Introduction
Prolonged and unscrupulous antibiotic usage, which is rampant in resource-limited settings of Asia and Africa [1–3], continues to exacerbate the burden of antibiotic-associated diarrhea and, by extension, Clostridioides difficile infection (CDI). Antibiotics suppress protective gut microbiota, conferring a growth advantage to C. difficile and other pathogenic bacteria. The organism produces toxins A and B, which are cytotoxic to intestinal cells and downregulate the expression of NHE3 and DRA [4, 5]. Damaged epithelial cells fail to perform their physiologic functions. Clinical signs can be traced to this mechanism, as well as collateral provocation of immune cells. Assessment of disease severity is based on the number of bowel movements, the color of stool, white blood cell count, renal function test, and inflammatory markers, and guides the aggressiveness of management. Additional risk factors include immunosuppressive situations such as HIV/AIDS, age above 65 years, diabetes, and chronic kidney disease, among many others [6–8].

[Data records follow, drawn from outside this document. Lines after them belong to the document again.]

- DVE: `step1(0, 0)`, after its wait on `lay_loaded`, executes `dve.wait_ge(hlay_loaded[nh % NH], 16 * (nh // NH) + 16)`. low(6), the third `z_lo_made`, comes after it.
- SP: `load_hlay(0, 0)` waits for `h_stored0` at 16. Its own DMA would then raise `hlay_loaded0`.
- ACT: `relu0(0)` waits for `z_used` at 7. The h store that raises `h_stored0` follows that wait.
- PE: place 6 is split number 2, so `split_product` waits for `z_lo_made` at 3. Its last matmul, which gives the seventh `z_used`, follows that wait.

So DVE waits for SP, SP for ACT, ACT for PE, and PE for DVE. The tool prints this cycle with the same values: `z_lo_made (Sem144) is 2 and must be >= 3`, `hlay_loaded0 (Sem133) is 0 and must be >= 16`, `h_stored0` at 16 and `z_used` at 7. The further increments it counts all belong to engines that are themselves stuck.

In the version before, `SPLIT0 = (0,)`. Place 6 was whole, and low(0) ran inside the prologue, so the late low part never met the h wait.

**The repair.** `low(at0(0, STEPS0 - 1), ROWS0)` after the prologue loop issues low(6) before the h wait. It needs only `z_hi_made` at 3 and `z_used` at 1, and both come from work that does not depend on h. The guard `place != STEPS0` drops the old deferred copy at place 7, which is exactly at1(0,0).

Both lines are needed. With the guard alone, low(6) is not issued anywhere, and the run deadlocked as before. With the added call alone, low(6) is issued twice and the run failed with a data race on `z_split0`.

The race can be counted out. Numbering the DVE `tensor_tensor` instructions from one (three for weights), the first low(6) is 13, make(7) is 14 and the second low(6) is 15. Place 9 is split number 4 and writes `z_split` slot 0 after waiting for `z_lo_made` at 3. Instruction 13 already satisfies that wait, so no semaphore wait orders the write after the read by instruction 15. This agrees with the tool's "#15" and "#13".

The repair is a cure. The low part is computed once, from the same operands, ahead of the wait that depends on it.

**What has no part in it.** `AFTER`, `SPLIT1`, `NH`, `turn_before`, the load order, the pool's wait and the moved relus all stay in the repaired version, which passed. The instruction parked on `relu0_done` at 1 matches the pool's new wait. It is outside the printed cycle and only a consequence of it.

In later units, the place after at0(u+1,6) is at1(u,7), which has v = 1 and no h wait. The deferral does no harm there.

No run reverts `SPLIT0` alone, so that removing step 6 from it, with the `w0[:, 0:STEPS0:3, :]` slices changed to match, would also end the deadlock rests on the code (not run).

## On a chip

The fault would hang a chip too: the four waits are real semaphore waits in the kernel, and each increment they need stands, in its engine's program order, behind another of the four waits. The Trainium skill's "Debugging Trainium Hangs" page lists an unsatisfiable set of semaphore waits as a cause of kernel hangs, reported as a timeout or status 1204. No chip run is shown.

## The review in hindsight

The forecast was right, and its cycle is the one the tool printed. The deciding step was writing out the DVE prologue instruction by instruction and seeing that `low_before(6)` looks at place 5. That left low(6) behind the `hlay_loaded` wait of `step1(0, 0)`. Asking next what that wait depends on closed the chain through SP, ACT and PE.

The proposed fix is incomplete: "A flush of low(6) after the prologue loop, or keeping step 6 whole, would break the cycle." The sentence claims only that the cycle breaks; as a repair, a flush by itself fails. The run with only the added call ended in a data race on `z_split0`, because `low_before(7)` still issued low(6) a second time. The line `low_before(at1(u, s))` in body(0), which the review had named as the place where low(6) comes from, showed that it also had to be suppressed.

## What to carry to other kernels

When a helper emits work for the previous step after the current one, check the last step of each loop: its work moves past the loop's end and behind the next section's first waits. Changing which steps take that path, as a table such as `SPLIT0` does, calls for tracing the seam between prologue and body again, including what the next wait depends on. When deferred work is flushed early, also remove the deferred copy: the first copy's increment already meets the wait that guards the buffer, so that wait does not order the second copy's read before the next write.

Clinical guidelines typically recommend vancomycin or fidaxomicin as first-line treatments for CDI, reserving fecal microbiota transplant (FMT), and bezlotoxumab for recurrent cases [9–11]. However, antibiotic use in CDI treatment can disrupt beneficial microbiota, leading to high recurrence rates. FMT aims to restore gut microbiota depleted by antibiotics or gut pathology, potentially inhibiting C. difficile proliferation [12]. Despite its efficacy, FMT faces challenges such as donor recruitment and lack of standardization [13, 14]. Correlational studies have associated FMT with adverse effects such as thrombocytopenic purpura, peripheral neuropathy, and autoimmune diseases. In contrast, probiotics containing Lactobacillus, Bifidobacterium, and Saccharomyces strains offer a simpler approach as they can be derived from natural foodstuffs or commercially prepared and packaged as dietary supplements or capsules. Probiotics compete with pathogens for nutrients, produce antimicrobial peptides, and strengthen the gut barrier, reducing opportunistic infections and promoting gut health [15].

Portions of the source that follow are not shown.